Звонит помрежу, чтобы та распорядилась машиной и собрала групповку, потом гримерше. Мой энергичный, мой глупый, беззащитный в своей самоуверенности ребенок…

«Согласна. Но, Сашок, талантливых фильмов мало и в мировом кино. Талант — редкость везде. Ремесло ремеслом, а талант талантом». — «Талант! Дилетанты мы, мамуля, вот что!» — «Ладно, умная дочь, я полезла в ванну, потом попытаюсь уснуть. В половине шестого разбуди меня. Ты где будешь?» — «У себя в номере. Я спущусь, я знаю, ты пугаешься звонков, если заснула».

Лезу в горячую воду, пытаюсь расслабиться, потом ложусь, задернув занавески. Гудят пароходы на Волге, грохочет землечерпалка. Засыпаю.

Сон. Во сне я видела, что Сашка — еще подросток, что она привела в дом мальчишек, они играют в какую-то нехорошую игру, непоправимо нехорошую. Я врываюсь в комнату, бью Сашку жестоко, со злобой, с ненавистью. Этой сцены не было, ее никогда не могло быть. Что отыгралось в моем уставшем мозгу? Мысли об отце, томящие позавчера, вчера, сегодня? Отец, я, дочь. Кровная связь, гены, цепочка временны́х перемен?

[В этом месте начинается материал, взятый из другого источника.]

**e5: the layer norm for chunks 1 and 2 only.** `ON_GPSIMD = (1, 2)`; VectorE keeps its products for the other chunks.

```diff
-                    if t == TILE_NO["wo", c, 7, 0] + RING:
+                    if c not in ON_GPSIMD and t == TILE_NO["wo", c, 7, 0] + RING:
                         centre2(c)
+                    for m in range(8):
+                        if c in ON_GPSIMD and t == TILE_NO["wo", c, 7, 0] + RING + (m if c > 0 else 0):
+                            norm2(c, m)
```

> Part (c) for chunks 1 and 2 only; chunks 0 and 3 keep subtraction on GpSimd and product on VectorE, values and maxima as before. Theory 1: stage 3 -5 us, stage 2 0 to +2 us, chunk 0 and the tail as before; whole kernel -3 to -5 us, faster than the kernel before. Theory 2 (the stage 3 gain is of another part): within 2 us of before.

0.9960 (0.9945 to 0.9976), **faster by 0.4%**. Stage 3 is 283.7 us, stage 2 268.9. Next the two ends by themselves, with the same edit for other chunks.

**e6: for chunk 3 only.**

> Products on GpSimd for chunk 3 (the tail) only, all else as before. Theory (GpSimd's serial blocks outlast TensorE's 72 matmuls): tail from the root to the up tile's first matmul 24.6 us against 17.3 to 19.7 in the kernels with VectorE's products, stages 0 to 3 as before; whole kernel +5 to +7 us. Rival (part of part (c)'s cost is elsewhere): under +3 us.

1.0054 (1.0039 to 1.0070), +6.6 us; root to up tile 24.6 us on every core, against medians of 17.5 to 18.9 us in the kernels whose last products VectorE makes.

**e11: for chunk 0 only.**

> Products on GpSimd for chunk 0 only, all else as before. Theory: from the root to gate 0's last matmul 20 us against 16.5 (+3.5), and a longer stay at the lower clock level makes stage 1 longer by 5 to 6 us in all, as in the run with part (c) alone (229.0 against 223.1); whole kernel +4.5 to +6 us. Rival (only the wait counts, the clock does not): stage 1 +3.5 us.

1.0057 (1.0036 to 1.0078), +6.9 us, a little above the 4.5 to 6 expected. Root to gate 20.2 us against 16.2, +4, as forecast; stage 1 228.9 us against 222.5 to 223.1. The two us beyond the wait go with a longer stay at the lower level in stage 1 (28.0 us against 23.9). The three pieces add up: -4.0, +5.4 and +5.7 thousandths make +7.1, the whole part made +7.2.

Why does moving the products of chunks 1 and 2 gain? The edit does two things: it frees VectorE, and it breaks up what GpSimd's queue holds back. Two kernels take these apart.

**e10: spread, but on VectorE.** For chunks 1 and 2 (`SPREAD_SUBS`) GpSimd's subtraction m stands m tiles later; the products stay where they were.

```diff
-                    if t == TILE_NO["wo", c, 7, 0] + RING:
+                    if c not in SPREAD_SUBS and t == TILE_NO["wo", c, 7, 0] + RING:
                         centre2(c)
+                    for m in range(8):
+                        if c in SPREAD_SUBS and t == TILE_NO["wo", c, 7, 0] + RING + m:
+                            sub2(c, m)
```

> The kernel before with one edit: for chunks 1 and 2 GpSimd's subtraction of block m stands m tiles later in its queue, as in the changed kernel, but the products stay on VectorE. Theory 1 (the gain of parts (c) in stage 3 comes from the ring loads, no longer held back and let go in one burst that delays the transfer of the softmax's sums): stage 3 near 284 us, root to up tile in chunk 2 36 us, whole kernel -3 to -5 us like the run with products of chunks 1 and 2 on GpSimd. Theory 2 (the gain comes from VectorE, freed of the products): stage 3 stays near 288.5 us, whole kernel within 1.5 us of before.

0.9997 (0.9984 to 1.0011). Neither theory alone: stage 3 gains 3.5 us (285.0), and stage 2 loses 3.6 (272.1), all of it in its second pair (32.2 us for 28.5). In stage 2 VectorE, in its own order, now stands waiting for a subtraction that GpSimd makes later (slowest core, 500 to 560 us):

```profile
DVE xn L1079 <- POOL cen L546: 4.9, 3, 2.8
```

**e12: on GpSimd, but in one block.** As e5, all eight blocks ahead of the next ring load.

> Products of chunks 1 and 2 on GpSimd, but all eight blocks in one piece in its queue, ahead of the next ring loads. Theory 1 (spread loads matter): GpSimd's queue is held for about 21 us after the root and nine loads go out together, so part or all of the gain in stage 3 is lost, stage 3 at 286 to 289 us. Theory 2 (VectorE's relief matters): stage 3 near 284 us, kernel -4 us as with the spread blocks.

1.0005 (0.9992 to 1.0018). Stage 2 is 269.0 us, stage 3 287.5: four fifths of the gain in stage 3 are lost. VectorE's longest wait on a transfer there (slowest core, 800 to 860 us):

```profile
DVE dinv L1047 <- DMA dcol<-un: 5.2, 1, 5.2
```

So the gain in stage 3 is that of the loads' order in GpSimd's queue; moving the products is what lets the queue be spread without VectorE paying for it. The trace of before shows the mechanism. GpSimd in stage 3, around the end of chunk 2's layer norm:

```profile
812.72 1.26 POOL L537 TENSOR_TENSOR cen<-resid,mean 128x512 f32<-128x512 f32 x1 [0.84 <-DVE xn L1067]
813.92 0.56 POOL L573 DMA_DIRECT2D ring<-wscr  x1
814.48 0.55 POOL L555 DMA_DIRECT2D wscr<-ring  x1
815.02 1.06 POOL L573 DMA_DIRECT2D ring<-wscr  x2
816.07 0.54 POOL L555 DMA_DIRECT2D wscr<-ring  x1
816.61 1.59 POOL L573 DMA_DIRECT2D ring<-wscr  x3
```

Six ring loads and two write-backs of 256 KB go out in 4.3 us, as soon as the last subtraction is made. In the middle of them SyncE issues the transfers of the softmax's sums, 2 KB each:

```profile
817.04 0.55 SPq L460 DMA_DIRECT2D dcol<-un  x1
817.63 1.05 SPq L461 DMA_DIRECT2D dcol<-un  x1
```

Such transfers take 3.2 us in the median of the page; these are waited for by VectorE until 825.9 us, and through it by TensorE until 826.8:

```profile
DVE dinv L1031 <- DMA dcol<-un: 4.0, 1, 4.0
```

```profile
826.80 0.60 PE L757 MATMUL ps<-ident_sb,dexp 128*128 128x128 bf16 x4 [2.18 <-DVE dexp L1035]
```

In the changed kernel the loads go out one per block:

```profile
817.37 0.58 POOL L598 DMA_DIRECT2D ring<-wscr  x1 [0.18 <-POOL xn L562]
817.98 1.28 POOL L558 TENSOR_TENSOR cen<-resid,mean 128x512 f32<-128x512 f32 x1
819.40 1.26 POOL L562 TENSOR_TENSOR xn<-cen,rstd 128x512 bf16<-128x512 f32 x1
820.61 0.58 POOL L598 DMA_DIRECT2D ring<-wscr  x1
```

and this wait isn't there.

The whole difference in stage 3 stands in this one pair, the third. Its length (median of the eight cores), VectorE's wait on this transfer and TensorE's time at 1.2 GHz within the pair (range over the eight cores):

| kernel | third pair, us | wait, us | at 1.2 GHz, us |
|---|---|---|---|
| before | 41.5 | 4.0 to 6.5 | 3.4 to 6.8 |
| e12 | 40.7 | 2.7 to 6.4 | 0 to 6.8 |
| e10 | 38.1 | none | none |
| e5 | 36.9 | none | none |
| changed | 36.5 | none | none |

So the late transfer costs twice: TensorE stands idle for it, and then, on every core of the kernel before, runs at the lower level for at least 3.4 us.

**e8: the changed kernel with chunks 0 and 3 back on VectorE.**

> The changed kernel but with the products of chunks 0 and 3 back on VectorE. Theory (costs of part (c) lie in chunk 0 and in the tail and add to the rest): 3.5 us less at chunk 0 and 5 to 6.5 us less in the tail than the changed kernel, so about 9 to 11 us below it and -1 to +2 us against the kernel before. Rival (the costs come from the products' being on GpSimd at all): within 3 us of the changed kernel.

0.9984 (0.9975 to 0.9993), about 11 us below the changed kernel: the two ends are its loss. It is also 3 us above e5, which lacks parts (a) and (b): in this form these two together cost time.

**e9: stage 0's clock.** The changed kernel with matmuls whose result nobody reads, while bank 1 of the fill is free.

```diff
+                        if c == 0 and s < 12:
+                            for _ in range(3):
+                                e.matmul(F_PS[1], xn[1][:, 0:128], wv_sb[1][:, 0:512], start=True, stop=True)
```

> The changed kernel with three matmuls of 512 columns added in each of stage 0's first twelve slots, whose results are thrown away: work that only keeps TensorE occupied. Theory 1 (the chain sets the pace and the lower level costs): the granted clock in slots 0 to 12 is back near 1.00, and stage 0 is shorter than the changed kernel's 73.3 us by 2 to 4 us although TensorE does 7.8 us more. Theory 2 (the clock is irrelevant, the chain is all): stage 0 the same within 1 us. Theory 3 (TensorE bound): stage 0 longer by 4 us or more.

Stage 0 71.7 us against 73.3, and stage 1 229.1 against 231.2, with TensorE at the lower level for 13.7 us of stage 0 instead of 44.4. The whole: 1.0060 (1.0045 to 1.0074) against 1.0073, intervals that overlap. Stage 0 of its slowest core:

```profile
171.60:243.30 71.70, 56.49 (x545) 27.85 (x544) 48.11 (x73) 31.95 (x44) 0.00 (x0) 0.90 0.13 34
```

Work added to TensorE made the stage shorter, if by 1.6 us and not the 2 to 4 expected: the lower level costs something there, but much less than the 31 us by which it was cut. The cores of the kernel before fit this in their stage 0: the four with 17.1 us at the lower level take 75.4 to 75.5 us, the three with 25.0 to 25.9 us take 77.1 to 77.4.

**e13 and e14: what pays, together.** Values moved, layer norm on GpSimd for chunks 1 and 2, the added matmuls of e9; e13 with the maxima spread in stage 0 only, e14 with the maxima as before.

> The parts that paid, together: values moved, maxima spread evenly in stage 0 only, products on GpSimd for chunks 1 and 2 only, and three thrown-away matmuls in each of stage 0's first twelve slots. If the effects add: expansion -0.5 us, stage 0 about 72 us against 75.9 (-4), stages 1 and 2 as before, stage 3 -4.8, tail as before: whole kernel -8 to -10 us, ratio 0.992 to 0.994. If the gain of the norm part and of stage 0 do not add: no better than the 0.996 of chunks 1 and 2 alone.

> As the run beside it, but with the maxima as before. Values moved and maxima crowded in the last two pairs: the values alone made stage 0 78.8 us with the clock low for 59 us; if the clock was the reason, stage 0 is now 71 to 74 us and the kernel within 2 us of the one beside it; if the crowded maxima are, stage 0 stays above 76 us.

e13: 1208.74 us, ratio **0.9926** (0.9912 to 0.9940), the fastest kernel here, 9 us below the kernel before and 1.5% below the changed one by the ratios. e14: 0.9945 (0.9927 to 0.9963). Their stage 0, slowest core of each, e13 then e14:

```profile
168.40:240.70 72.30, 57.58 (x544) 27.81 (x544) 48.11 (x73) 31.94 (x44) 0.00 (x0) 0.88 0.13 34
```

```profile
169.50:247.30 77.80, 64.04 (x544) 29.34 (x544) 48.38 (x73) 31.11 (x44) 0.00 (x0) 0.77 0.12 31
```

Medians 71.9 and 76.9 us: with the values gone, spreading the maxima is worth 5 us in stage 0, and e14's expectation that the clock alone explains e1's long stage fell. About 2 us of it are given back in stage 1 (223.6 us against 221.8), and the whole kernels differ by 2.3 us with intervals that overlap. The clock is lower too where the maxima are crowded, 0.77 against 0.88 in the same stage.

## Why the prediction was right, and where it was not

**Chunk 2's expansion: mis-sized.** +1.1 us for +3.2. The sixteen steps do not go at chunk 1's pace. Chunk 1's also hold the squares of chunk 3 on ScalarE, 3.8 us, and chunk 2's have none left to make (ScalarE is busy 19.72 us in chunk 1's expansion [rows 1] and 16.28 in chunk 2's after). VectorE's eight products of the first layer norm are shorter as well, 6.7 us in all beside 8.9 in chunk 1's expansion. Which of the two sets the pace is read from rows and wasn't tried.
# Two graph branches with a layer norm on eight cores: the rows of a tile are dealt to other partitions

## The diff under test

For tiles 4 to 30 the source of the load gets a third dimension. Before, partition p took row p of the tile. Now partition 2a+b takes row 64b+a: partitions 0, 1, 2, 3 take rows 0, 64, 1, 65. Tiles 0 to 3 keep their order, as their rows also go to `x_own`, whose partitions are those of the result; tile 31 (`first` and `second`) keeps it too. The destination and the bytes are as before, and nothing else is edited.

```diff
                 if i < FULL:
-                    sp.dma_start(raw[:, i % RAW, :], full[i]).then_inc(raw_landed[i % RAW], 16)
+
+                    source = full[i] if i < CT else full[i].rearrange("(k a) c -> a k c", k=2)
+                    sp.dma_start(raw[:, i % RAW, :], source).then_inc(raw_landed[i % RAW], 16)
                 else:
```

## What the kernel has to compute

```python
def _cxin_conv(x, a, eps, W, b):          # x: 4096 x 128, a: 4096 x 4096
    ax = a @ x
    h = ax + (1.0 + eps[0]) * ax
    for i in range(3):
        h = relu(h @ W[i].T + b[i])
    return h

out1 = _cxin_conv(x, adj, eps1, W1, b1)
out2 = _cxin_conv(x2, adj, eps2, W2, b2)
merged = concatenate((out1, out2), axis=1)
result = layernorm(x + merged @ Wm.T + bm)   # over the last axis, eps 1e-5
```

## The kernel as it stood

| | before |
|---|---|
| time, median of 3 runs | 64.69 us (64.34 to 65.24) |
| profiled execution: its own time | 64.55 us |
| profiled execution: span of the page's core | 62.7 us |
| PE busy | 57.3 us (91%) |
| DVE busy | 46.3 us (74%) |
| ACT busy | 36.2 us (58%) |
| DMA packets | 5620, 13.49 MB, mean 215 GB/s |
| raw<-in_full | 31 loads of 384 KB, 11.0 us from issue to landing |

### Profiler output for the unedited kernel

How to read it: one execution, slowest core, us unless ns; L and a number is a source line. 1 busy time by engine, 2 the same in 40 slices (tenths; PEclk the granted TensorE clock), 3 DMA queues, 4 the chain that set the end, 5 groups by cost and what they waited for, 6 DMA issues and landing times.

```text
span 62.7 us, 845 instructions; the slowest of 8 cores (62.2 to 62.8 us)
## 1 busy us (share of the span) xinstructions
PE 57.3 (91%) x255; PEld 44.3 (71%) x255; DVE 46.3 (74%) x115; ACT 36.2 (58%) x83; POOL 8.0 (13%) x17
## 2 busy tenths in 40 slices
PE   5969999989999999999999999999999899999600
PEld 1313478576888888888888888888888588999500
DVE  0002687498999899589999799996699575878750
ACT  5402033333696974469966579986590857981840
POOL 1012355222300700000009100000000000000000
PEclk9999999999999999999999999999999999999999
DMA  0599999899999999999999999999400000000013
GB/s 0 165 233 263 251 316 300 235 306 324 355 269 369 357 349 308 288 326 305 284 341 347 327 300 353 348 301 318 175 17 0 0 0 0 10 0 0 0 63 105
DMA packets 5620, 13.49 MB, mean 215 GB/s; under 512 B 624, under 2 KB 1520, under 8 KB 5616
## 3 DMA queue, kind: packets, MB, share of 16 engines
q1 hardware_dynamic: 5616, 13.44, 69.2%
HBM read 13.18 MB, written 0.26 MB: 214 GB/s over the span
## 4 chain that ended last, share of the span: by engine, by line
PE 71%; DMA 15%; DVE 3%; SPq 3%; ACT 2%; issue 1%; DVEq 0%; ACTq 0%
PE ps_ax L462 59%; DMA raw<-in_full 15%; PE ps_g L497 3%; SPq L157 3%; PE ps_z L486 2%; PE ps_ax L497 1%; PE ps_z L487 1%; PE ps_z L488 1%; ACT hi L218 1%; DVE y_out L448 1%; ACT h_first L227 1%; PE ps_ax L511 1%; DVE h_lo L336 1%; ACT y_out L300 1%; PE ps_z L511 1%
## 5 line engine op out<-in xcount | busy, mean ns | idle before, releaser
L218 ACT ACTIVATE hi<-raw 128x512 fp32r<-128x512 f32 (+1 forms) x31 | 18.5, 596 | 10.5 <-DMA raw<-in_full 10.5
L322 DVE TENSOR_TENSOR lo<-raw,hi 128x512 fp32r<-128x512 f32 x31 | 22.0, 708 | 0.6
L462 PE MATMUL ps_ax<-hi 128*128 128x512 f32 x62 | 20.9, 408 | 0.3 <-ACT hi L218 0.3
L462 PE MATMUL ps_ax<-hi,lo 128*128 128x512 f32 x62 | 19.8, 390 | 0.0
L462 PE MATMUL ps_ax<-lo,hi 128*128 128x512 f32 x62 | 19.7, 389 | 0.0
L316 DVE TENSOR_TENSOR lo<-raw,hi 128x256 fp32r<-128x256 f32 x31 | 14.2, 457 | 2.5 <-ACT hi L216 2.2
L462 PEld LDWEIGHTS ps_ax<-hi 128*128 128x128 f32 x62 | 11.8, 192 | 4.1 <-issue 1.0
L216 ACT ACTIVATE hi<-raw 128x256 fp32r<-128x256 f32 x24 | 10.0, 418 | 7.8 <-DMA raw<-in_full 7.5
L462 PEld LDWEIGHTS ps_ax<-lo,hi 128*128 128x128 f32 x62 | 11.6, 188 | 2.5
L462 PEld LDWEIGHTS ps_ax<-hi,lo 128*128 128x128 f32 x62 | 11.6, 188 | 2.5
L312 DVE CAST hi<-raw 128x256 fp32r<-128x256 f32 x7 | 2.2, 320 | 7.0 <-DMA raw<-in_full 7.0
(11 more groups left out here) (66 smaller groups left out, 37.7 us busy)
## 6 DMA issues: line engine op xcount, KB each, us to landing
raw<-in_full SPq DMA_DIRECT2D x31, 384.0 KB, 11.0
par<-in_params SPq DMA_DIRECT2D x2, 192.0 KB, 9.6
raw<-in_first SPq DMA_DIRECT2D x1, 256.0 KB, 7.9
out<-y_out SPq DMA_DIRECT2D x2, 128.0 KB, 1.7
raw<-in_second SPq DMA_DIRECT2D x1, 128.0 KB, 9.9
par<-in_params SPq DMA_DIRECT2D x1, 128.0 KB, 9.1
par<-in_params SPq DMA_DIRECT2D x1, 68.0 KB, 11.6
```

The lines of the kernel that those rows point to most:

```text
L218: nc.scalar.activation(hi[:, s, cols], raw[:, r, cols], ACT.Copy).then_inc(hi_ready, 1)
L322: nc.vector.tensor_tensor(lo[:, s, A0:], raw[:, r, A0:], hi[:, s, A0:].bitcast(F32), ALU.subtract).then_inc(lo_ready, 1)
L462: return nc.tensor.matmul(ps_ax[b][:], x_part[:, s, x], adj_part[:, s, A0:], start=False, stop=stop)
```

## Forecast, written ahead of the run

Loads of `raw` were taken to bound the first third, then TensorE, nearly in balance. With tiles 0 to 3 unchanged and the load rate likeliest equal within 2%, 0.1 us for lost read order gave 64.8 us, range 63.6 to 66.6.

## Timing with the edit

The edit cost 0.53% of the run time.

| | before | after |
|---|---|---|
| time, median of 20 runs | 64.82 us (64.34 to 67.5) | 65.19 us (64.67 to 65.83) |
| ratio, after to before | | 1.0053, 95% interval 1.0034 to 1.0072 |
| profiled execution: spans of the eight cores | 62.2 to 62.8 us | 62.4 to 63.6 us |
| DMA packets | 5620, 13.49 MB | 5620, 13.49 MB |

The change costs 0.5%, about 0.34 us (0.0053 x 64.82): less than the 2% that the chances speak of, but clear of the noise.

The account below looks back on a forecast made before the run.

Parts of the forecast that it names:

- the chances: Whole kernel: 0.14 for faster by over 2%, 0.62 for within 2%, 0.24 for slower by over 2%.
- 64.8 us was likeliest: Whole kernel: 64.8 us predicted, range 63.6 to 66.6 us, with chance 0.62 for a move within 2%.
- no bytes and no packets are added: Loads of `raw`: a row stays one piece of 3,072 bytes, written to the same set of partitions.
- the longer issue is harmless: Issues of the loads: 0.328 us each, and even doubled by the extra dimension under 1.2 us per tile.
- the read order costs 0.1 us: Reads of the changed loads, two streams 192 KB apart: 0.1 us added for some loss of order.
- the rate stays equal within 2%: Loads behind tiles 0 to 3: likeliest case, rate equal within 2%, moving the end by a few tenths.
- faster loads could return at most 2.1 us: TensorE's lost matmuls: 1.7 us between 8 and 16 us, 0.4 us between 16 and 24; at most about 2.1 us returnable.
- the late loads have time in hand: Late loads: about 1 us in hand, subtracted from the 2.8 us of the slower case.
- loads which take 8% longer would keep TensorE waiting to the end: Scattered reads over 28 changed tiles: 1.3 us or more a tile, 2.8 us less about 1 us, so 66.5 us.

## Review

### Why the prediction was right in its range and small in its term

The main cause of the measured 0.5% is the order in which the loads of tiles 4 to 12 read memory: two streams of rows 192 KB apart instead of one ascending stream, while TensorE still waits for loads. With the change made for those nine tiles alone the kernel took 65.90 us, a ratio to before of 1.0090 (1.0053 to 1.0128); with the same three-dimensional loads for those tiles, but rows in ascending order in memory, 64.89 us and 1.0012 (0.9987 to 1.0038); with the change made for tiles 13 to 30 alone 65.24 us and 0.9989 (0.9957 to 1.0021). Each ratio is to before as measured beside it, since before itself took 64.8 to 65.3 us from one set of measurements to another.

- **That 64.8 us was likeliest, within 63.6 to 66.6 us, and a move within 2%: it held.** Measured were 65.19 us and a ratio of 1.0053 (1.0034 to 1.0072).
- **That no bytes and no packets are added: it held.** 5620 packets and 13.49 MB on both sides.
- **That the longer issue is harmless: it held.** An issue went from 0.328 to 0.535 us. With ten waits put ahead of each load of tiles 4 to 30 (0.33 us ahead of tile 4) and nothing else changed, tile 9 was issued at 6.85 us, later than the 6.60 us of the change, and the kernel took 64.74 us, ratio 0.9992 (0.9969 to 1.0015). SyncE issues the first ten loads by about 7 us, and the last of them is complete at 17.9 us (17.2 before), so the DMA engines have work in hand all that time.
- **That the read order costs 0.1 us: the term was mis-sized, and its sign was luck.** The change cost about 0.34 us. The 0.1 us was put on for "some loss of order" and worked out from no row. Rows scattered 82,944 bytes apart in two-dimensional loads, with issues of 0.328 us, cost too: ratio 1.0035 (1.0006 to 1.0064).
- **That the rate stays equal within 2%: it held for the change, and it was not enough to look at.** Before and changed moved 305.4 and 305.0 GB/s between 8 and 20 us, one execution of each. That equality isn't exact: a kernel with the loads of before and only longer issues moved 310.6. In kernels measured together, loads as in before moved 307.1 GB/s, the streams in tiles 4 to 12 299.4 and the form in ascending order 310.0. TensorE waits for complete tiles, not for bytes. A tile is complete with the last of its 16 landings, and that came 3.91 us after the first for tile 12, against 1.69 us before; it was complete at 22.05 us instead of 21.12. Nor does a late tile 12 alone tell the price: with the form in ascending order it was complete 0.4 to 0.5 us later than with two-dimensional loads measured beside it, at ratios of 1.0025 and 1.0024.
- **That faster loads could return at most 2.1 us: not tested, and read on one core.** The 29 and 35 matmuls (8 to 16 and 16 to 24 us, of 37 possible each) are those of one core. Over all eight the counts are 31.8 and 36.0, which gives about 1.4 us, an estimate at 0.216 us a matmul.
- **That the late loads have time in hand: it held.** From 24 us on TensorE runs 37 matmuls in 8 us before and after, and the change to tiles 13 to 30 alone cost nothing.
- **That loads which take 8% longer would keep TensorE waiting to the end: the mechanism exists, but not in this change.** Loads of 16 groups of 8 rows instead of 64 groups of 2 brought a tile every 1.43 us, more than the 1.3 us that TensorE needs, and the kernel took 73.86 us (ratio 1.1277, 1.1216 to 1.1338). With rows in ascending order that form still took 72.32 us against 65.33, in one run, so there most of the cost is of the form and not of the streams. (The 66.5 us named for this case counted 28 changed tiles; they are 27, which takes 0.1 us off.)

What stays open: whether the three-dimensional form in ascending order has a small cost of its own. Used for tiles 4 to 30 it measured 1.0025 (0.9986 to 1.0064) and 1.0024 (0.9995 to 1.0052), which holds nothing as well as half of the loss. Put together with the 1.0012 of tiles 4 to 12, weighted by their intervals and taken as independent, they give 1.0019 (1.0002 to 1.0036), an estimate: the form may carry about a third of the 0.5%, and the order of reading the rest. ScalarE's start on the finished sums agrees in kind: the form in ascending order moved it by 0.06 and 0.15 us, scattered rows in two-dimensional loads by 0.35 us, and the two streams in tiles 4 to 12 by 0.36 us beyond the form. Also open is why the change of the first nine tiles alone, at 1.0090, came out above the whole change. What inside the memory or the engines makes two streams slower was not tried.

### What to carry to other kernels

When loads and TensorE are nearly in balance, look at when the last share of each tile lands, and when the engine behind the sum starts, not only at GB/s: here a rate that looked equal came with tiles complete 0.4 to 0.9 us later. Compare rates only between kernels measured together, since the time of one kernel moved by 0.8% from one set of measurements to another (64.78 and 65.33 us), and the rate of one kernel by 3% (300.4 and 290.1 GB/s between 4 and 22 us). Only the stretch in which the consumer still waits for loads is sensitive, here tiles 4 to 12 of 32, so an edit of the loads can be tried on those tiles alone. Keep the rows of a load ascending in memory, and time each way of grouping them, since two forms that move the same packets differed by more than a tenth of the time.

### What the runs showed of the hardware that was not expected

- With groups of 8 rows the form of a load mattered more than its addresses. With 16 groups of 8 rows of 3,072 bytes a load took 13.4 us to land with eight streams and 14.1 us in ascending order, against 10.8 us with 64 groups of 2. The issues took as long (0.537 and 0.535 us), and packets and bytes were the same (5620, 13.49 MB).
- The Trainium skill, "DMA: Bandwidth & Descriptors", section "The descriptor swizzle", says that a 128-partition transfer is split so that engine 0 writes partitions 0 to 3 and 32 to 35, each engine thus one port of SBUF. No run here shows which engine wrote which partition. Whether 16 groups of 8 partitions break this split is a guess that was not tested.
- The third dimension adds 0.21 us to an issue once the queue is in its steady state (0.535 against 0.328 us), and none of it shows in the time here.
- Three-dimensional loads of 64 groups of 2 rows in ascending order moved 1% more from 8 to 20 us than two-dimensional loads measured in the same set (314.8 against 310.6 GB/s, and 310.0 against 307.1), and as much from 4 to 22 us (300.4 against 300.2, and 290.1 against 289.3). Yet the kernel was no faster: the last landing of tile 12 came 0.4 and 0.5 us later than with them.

Нет… Конечно, я не ревную свое дитя к Игорю Сергеевичу, он немолод и неинтересен для нее, она кокетничает с ним по привычке и чтобы оператор хорошо снимал. Она любит своего второго мужа (с первым они разошлись, не прожив и полгода), у них полная гармония. Но я давно привыкла везде быть первой, быть единственной женщиной, теперь это уходит — и мне больно, мне непривычно перехватывать восхищенные взгляды, обращенные не на меня. И потом, я влюбчива, хотя умело скрываю это: миллион моих кратковременных экспедиционных влюбленностей глубоко похоронен в клетках моей памяти, о них не помню только я. Довольно редко я жажду реализации, продолжения — нельзя, я дорожу своим строгим именем. Потому моя влюбчивость — моя беда. Но, быть может, без этого все-таки нет актрисы и повышенная эмоциональная уязвимость — составная таланта?